Diante disso, tempo para sua própria individualidade, espaço para lazer, qualidade de vida, saúde e bem-estar são pilares para uma mãe se sentir valorizada, assim como a distribuição justa de tarefas domésticas. “Outra questão importante é ouvir o que esta mãe tem a dizer, ou seja, é criar um ambiente de acolhimento e segurança para que esta mãe possa expressar seus sentimentos, emoções, e frustrações”, aponta a psicóloga. Maira acrescenta que a importância de pessoas que auxiliam ao redor aparece como um elemento fundante de uma rede de apoio, de modo a proporcionar um ambiente de troca de experiências e aprendizados.

Maternidade como afeto e trabalho

Ohanna, Manu e Patrícia fazem parte da parcela de mães que possuem uma rede de apoio. Entretanto, essa não é uma realidade de todas as mulheres no que concerne à maternidade. Célia Arribas, doutora em Sociologia e coordenadora do grupo de estudos e pesquisa Geni – Gênero e Interdisciplinaridade – da Universidade Federal de Juiz de Fora, destaca que o termo “rede de apoio” tem que envolver também políticas públicas.

Outra dimensão apresentada pela professora trata-se de um recorte de renda.

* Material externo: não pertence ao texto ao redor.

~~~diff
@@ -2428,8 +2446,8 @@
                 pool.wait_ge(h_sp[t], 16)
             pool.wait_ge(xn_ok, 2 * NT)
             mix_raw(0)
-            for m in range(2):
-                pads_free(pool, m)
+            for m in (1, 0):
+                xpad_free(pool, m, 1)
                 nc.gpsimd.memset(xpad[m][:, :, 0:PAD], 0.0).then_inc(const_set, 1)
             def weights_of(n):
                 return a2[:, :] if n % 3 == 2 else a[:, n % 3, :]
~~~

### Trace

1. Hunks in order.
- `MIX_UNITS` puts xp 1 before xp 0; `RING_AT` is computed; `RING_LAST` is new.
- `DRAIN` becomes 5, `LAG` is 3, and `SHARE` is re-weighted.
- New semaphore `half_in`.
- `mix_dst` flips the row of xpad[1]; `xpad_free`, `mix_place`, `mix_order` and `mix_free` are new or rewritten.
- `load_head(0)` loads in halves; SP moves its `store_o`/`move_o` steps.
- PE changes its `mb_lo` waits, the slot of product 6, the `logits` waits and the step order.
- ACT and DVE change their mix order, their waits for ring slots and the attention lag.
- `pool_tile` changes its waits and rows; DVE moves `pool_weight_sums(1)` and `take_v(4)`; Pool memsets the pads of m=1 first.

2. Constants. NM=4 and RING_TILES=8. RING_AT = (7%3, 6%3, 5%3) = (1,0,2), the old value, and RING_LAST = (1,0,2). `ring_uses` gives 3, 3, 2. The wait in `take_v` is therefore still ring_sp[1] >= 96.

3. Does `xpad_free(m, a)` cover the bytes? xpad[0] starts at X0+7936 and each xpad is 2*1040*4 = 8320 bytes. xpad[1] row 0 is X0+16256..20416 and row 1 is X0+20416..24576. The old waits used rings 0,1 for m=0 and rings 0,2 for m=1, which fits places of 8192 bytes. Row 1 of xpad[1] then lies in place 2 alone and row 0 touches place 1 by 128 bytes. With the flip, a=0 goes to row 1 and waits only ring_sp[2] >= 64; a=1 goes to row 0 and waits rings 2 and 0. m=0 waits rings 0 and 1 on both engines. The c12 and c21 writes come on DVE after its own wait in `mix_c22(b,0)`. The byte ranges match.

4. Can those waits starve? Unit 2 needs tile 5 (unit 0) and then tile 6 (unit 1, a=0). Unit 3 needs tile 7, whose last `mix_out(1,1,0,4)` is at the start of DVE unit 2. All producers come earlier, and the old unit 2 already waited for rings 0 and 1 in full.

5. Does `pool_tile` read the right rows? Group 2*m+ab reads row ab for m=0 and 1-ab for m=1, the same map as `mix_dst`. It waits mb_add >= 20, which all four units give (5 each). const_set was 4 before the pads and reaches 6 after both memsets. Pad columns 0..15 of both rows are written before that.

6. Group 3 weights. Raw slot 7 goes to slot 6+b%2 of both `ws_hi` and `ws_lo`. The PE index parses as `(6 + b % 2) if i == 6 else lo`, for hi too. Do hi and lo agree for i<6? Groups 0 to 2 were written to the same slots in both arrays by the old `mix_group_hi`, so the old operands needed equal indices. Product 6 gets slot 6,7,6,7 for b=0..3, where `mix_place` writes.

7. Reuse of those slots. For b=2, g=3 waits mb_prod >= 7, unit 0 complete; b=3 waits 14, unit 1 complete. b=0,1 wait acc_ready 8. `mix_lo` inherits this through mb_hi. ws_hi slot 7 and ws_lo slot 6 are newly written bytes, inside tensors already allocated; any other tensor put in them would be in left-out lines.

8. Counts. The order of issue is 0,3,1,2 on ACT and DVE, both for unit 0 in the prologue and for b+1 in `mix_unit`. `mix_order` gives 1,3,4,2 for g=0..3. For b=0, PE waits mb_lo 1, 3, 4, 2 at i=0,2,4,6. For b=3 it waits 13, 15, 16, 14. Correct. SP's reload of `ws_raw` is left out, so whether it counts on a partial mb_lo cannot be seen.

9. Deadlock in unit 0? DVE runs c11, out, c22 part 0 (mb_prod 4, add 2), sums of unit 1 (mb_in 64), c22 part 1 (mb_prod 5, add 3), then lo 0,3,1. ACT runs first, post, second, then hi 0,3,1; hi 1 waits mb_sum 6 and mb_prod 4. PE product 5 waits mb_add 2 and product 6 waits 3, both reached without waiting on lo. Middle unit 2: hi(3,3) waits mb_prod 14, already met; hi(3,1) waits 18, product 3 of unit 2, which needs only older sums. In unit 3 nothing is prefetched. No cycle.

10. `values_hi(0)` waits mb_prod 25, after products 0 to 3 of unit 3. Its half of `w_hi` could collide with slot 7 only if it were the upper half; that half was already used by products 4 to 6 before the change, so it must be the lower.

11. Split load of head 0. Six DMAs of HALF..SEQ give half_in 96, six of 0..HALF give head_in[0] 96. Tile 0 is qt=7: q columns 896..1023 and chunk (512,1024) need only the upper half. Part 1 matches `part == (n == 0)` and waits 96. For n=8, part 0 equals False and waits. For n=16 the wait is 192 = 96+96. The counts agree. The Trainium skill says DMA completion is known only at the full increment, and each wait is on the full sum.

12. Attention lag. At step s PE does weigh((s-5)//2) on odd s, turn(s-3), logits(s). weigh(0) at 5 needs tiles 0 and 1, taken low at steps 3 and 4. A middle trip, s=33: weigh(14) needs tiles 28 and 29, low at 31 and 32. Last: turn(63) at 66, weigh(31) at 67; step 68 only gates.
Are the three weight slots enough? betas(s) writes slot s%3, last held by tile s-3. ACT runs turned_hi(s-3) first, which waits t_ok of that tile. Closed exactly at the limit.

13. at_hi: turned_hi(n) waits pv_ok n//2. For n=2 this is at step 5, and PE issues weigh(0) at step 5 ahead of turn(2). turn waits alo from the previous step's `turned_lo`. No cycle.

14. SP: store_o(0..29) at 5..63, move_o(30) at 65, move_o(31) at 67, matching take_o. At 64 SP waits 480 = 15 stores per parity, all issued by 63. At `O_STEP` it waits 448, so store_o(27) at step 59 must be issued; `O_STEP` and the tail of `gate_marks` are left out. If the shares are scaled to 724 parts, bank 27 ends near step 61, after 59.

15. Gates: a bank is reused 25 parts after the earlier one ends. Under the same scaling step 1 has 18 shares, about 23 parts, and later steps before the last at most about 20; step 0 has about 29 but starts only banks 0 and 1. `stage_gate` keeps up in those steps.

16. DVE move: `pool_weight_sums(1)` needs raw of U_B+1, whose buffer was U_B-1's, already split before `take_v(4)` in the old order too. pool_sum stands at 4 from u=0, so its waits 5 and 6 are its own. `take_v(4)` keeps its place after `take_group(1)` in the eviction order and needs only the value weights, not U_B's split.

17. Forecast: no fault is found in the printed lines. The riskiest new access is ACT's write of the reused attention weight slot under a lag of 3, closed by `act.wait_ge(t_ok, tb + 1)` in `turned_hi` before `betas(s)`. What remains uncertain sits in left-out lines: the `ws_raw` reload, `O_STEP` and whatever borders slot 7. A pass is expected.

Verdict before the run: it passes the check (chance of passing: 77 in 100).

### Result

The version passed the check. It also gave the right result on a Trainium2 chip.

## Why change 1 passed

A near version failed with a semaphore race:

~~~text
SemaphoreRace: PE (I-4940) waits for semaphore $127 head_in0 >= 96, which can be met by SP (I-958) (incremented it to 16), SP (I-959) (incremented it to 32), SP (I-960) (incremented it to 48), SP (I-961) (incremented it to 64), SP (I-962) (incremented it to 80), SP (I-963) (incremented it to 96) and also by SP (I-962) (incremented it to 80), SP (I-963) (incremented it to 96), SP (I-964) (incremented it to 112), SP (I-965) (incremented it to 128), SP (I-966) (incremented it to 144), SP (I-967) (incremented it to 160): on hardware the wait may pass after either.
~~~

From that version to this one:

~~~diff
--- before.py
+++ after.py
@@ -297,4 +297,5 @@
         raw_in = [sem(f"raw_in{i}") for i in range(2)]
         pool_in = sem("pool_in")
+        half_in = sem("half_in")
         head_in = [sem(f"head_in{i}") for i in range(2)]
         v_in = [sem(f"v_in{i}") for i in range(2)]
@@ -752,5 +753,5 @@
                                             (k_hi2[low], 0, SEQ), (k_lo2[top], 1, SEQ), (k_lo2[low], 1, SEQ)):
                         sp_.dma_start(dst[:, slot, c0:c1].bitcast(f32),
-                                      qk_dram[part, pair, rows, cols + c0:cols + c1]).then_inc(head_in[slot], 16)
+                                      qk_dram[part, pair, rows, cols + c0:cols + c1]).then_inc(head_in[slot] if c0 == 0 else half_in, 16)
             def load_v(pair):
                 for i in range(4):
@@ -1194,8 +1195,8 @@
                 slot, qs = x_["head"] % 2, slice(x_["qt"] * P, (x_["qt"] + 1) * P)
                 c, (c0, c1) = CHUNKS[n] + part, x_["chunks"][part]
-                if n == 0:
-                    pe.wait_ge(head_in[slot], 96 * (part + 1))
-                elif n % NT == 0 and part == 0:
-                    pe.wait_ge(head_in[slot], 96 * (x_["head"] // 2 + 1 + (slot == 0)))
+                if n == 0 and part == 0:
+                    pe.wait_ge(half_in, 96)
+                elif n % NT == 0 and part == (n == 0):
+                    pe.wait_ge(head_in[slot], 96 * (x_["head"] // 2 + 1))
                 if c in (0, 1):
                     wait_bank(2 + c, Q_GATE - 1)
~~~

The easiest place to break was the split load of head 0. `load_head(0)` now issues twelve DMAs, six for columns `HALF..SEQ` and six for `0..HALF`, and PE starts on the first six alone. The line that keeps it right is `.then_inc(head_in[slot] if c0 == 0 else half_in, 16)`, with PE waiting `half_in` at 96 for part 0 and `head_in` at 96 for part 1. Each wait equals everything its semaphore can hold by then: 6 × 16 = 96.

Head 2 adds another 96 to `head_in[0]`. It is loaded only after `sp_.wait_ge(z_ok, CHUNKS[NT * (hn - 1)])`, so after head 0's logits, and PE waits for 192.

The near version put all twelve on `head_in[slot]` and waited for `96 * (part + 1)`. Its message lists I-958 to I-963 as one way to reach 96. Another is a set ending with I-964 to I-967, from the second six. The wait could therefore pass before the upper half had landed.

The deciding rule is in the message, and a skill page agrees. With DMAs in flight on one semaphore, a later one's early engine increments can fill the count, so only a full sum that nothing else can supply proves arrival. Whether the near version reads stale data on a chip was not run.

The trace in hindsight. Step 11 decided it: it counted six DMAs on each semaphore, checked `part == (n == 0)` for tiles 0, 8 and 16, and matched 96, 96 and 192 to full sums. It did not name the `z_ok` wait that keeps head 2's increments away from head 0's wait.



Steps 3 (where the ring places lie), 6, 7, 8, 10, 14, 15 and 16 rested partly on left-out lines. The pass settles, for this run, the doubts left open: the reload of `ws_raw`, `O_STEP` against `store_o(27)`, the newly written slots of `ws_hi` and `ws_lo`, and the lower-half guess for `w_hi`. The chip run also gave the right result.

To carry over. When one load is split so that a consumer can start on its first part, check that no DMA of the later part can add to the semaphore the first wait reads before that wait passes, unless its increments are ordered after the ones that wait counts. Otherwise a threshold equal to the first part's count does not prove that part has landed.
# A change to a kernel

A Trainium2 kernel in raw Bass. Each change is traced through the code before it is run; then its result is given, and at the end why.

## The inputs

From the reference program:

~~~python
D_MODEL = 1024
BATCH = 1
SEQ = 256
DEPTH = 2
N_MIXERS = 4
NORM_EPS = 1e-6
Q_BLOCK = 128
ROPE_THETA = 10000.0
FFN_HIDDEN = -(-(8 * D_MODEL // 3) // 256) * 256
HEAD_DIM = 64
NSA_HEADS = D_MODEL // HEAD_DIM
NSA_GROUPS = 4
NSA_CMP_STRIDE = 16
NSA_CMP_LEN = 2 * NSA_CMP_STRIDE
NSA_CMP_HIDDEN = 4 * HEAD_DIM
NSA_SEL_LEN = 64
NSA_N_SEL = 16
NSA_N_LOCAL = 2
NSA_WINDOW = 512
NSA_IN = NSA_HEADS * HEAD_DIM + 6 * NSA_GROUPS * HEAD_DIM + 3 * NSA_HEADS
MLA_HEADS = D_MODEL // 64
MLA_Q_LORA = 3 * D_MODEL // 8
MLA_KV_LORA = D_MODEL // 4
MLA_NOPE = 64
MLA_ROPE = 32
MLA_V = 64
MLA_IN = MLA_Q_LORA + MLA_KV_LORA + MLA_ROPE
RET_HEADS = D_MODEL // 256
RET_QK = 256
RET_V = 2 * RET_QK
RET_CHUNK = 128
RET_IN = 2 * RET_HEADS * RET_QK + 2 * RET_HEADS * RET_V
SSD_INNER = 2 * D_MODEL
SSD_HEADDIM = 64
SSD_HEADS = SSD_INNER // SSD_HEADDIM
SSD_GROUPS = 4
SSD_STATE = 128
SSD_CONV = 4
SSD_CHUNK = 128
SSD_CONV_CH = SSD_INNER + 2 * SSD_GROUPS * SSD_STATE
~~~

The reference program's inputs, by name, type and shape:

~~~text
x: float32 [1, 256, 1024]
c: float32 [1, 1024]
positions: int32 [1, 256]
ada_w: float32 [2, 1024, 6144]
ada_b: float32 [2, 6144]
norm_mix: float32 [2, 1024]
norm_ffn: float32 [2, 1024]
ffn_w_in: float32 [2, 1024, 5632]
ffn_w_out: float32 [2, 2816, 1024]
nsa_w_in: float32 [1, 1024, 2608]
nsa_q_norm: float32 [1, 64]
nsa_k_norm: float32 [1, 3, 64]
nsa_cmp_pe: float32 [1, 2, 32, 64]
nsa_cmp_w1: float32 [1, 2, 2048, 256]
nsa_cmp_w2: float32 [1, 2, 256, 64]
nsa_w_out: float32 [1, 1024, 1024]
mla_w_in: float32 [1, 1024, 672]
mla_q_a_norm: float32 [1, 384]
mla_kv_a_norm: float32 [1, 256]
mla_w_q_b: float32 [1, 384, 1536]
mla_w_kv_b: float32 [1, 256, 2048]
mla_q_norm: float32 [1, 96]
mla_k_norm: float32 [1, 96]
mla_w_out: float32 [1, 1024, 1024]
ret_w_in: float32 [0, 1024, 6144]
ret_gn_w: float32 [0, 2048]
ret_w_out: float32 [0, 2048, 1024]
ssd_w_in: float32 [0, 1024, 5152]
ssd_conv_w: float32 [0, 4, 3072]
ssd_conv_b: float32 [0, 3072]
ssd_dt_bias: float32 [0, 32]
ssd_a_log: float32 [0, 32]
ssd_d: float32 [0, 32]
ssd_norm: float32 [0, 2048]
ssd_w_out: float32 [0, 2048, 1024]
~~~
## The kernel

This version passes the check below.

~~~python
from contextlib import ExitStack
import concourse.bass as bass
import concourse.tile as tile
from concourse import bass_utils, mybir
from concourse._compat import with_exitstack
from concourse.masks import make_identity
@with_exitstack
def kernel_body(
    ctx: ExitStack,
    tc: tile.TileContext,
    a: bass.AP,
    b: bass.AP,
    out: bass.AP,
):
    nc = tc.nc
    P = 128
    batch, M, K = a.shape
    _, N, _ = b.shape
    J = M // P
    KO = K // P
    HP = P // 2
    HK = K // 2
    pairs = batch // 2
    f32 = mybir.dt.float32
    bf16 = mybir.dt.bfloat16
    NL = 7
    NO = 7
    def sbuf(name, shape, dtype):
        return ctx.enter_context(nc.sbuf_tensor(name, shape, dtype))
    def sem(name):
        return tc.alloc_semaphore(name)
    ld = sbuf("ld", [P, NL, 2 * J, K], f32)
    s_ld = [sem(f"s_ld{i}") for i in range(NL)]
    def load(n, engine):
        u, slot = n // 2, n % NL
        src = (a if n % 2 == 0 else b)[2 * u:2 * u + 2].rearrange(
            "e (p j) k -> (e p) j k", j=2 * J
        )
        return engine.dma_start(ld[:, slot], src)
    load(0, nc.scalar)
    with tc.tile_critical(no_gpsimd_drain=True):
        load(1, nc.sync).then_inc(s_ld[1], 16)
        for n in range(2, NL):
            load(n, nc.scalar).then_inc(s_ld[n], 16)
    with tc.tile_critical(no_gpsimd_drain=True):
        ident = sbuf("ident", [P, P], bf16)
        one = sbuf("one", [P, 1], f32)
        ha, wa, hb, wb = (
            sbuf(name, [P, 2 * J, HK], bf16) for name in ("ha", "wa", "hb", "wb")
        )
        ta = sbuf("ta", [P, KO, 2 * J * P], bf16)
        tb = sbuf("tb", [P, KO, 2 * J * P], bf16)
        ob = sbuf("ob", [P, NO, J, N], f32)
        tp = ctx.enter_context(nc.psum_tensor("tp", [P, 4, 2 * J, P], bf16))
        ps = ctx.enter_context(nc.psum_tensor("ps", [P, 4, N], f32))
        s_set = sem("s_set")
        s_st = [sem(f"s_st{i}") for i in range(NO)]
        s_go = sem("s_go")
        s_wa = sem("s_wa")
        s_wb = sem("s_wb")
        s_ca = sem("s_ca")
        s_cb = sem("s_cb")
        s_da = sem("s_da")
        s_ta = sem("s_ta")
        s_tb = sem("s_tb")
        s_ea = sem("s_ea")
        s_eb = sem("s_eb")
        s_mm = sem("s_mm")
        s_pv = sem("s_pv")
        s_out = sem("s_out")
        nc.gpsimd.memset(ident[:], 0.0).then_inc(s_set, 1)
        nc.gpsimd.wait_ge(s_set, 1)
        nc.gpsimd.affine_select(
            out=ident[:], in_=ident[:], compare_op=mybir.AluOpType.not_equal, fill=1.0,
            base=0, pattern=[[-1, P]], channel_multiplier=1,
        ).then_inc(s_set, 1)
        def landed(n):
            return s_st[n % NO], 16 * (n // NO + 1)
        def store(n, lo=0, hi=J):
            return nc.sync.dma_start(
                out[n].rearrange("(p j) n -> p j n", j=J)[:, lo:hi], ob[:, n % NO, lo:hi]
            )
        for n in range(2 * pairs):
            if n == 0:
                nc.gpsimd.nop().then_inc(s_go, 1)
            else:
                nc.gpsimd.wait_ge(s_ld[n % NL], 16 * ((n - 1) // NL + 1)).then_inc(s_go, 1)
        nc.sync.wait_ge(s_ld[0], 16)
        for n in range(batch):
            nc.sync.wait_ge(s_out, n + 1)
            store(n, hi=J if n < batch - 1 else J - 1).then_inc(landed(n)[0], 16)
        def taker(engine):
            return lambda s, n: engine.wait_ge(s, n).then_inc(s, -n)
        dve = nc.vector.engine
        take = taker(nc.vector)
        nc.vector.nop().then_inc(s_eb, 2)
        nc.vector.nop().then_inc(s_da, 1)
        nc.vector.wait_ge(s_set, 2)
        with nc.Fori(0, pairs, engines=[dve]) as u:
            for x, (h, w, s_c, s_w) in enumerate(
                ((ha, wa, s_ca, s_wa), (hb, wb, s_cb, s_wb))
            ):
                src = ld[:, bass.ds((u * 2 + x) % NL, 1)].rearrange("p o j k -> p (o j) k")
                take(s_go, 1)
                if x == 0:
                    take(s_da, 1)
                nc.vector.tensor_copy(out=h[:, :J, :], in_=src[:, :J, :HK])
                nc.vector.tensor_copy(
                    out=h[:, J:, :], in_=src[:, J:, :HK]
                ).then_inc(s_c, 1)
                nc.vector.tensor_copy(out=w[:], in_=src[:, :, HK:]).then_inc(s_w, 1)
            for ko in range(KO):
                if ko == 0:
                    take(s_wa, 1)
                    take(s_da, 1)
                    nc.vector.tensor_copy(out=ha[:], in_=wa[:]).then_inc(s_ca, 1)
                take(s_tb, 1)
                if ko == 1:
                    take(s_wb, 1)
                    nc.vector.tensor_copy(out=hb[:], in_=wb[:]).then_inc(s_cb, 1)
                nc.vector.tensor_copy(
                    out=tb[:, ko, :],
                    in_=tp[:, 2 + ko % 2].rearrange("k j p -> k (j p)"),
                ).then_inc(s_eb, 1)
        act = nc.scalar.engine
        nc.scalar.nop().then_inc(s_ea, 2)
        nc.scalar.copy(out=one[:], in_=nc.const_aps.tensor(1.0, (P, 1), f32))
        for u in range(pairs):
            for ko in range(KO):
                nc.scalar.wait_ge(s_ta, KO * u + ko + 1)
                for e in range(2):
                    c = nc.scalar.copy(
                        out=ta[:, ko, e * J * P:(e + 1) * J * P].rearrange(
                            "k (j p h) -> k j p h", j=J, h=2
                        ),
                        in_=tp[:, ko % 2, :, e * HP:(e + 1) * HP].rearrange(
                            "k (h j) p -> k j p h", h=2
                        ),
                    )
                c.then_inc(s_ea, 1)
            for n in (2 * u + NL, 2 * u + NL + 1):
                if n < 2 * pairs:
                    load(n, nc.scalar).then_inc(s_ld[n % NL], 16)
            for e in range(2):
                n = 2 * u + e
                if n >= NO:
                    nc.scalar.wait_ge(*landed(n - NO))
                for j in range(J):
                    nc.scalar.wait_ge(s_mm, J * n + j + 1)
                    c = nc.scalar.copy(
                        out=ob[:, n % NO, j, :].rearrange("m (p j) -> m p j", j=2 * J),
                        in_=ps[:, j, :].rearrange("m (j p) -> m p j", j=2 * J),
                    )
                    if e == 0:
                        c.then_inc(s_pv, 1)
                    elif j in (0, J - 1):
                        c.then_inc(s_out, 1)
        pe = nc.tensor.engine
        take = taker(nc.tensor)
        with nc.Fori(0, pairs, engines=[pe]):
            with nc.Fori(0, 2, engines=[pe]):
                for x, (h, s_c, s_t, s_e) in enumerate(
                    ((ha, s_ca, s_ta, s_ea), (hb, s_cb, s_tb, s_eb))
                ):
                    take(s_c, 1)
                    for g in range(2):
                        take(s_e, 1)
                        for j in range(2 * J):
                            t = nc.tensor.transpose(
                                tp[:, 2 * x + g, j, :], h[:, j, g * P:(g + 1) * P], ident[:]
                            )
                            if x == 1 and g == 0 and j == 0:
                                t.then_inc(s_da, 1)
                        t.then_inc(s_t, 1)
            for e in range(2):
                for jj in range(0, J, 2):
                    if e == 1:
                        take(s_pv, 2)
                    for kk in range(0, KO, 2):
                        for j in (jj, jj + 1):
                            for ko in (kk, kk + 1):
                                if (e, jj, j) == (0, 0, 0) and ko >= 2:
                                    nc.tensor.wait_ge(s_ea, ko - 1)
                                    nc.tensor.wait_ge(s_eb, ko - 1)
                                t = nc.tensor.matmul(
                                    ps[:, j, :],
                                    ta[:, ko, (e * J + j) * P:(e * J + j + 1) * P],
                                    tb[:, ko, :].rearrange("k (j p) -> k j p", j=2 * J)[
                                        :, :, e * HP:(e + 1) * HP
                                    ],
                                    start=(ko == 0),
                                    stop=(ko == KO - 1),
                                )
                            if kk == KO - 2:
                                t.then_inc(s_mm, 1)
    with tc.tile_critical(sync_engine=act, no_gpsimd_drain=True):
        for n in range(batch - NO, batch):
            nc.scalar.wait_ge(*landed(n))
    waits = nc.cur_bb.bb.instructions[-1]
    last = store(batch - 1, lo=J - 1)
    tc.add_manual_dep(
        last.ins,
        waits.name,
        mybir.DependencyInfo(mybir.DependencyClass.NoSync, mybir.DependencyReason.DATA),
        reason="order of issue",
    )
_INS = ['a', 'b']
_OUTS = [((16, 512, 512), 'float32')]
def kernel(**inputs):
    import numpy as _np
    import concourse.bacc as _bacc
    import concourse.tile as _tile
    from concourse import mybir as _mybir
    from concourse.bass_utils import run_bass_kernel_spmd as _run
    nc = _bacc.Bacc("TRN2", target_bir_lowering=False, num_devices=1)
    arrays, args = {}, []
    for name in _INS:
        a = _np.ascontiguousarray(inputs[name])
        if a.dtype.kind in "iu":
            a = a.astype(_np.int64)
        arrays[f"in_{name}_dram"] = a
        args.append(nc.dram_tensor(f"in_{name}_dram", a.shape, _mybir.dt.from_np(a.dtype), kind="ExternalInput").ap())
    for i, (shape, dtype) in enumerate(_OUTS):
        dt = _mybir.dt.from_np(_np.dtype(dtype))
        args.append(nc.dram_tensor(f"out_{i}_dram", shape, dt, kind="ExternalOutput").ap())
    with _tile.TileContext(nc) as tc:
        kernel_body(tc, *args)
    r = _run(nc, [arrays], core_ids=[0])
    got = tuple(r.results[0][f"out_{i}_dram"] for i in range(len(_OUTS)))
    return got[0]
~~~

Esse fator interfere diretamente nos múltiplos papéis que as mulheres desempenham na sociedade e a sobrecarga embutida a elas.

Quando se trata de mães atípicas, mais esforço é empenhado. A demanda por organizar as tarefas do dia e as consultas dos filhos afeta o psicológico dessa mãe e impacta o cotidiano, segundo Célia Arribas. “De modo geral, a maternidade significa afeto, mas também muito trabalho. Além de obviamente ser uma identidade, não podemos valorizar e nem idealizar a maternidade”, explica a doutora.

Diante dessas vivências, as mães ainda carregam um peso externo, oriundo das cobranças sociais do que é ser mãe e ao que a sociedade limita como aceitável ou não dentro desse papel. “É preciso rever a forma de maternidade”, esclarece. Célia Arribas também traz ao debate algo que, muitas vezes, é deixado em segundo plano: Mães também precisam de cuidado, descanso e acolhimento.